- Arielle Cason
Predicting the future isn’t just for mystics. With big data, especially applied to customer segmentation and persona development, we now have a much stronger predictive capacity. We can collect little pieces of information that define our customers’ lives. We can start small, at their email address, and grow from there to find out what their favorite movie is or whether they are pregnant. We can use these little pieces of data to understand the bigger picture of who our customers are. We can even use this data to give our customers a seat at the table, as Jeff Bezos insists on at Amazon, to put the customer at the heart of our decision-making.
By gathering data, we can see patterns over time that take the guesswork out of predicting the future — for example, movie buffs buy streaming services and pregnant women buy bibs. This type of categorization, scaled, is customer segmentation. We can group people based on age, location, or race. We can also group them by personality traits like opinion, interests, and lifestyle. We can group them by the goals they’re most interested in pursuing, or their underlying beliefs about which way the toilet paper roll should face.

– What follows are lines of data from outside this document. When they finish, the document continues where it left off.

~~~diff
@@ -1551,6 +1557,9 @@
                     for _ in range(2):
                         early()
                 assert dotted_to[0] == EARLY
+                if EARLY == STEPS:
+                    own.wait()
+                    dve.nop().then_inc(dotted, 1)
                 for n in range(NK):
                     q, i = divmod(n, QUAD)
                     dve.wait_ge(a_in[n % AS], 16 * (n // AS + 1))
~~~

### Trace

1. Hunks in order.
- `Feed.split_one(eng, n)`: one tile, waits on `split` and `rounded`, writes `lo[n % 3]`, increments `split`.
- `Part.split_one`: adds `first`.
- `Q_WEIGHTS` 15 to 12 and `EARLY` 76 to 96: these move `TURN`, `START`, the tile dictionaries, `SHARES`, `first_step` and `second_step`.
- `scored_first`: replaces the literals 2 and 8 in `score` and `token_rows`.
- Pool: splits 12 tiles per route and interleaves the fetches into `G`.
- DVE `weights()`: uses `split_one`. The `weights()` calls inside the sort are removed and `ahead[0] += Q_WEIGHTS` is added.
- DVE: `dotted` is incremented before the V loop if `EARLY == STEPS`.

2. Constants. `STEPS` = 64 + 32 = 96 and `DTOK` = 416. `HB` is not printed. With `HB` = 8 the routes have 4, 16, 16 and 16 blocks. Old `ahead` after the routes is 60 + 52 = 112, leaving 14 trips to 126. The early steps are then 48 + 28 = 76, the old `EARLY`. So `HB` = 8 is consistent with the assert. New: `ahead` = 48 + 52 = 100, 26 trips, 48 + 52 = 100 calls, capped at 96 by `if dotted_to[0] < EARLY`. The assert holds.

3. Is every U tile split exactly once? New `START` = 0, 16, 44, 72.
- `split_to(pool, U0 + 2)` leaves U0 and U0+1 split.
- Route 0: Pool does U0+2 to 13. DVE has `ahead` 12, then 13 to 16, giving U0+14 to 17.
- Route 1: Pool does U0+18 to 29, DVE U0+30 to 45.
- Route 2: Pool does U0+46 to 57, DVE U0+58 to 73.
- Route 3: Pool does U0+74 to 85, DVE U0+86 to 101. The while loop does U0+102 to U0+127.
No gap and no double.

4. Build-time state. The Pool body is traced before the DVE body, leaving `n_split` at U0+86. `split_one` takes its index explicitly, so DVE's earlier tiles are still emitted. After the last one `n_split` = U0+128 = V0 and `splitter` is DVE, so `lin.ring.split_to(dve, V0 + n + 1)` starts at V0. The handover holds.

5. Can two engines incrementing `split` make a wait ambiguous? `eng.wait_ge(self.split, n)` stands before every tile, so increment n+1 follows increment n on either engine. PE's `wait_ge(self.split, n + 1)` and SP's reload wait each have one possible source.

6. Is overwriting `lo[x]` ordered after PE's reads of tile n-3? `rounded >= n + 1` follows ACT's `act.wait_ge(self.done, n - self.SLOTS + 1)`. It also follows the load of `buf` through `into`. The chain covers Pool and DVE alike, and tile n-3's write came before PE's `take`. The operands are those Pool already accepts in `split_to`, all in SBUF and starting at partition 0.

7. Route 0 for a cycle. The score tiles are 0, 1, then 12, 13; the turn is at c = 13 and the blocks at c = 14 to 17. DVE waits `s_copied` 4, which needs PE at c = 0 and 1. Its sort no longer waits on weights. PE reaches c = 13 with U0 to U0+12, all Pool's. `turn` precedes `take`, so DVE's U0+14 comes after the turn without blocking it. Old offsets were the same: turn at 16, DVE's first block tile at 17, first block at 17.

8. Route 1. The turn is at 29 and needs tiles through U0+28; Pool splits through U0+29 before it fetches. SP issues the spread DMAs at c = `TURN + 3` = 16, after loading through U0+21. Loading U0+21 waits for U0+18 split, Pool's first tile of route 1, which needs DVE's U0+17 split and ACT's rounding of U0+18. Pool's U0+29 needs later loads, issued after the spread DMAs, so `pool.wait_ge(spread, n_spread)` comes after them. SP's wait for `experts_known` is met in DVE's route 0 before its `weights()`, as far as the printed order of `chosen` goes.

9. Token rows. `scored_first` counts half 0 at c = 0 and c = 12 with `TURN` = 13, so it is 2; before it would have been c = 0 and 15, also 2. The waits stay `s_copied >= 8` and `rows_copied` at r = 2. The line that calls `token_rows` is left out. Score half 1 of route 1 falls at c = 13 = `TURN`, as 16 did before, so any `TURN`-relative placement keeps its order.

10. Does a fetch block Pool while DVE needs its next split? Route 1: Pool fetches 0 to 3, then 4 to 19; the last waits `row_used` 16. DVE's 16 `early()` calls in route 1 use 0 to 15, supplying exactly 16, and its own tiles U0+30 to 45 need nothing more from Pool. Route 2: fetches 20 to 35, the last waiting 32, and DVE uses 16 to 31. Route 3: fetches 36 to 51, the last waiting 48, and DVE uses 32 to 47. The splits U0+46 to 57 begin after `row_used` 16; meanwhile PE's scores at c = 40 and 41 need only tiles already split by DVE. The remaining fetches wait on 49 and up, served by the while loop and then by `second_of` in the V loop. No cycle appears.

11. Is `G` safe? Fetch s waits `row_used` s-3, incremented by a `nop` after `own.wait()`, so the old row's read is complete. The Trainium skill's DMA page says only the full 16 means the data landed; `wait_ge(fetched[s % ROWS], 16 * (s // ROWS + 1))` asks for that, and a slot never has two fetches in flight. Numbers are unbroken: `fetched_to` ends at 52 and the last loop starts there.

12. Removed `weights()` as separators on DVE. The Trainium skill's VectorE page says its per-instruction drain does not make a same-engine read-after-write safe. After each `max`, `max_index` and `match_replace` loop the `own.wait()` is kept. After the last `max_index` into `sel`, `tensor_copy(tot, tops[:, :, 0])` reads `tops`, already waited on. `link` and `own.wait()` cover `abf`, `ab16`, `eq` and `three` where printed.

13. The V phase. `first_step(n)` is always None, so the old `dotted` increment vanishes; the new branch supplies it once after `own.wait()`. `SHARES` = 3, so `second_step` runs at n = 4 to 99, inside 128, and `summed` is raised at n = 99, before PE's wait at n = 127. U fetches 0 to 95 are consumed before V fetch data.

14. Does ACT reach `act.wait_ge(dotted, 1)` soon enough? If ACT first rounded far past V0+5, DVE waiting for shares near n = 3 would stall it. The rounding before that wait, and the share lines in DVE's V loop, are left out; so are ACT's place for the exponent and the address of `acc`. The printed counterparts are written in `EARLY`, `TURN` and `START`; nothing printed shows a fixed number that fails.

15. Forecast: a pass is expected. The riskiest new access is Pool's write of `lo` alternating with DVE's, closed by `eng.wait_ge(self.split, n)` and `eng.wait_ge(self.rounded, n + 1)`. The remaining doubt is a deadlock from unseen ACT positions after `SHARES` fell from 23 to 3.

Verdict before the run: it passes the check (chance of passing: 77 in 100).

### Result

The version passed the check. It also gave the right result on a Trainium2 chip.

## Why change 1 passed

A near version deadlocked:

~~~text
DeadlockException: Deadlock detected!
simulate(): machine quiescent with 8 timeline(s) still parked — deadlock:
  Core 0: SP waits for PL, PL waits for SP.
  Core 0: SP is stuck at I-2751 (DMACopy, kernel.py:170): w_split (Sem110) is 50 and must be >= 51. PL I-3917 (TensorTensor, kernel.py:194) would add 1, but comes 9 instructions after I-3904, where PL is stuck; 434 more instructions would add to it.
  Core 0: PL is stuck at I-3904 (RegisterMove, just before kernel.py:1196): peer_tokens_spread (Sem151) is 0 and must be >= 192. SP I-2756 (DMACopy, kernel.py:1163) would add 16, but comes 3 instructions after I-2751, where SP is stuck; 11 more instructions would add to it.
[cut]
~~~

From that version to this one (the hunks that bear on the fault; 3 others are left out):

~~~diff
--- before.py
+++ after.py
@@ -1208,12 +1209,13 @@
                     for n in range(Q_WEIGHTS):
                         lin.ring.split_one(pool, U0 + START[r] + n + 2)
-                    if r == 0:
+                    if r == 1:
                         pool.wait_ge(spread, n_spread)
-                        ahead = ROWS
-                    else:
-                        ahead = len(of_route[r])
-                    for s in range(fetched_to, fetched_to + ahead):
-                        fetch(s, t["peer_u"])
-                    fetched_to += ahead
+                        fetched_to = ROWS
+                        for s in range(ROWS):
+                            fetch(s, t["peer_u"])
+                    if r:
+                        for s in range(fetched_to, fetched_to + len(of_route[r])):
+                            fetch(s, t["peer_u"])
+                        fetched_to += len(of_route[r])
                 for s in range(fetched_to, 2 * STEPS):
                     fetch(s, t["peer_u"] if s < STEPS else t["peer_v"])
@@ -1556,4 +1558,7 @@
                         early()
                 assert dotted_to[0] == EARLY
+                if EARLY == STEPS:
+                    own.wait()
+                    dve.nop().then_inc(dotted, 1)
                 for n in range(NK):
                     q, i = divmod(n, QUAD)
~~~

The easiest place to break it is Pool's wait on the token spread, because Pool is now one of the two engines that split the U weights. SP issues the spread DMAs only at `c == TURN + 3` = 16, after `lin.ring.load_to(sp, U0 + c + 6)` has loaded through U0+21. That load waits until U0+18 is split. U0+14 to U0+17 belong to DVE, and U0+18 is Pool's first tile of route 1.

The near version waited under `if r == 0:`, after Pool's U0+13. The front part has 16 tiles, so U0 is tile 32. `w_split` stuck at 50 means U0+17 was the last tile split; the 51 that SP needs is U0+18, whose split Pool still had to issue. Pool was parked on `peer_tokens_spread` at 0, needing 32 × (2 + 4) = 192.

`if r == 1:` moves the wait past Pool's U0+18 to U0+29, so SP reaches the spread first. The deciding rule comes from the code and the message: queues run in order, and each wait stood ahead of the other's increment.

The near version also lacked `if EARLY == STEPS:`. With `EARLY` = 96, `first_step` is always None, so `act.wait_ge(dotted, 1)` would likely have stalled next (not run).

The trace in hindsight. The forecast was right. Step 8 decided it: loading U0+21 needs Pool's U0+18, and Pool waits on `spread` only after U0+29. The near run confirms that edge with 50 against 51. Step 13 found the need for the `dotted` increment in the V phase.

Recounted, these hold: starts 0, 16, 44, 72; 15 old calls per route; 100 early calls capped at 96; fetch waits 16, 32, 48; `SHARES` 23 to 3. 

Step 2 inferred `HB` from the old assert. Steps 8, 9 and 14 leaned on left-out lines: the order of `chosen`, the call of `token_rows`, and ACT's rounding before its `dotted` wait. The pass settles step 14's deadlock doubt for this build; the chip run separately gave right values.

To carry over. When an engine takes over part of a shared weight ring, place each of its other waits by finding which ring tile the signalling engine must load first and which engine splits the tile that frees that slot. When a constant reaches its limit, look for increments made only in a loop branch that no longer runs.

Segmentation Based on Demographics & Socioeconomics
The bread and butter of segmentation is the quantitative method, which is quick and often effective. Grouping people based on their location, their age and stage of life, gender, race, nationality and religion creates finite groups that can be marketed to with precision. Of course, the most relevant metric will depend on the product. Two 30-year-old males might be leading completely different lives — one a father with a mortgage and the other a kid at heart living with his mom. Their buying habits will be as different as night and day.
On the flip side, a company can identify its least-likely consumers based on some of these demographics. For example, a water skiing company would underperform in a location without bodies of water and would perform better by targeting coastal or lakeside locations.
Similarly, analyzing socioeconomic factors like income, education, and occupation can give insights into what your customers value. If your company sells an upscale, luxury item, it should be targeting high earners, and maybe targeting those high earners with prestigious educational backgrounds on the assumption that they care about reputation.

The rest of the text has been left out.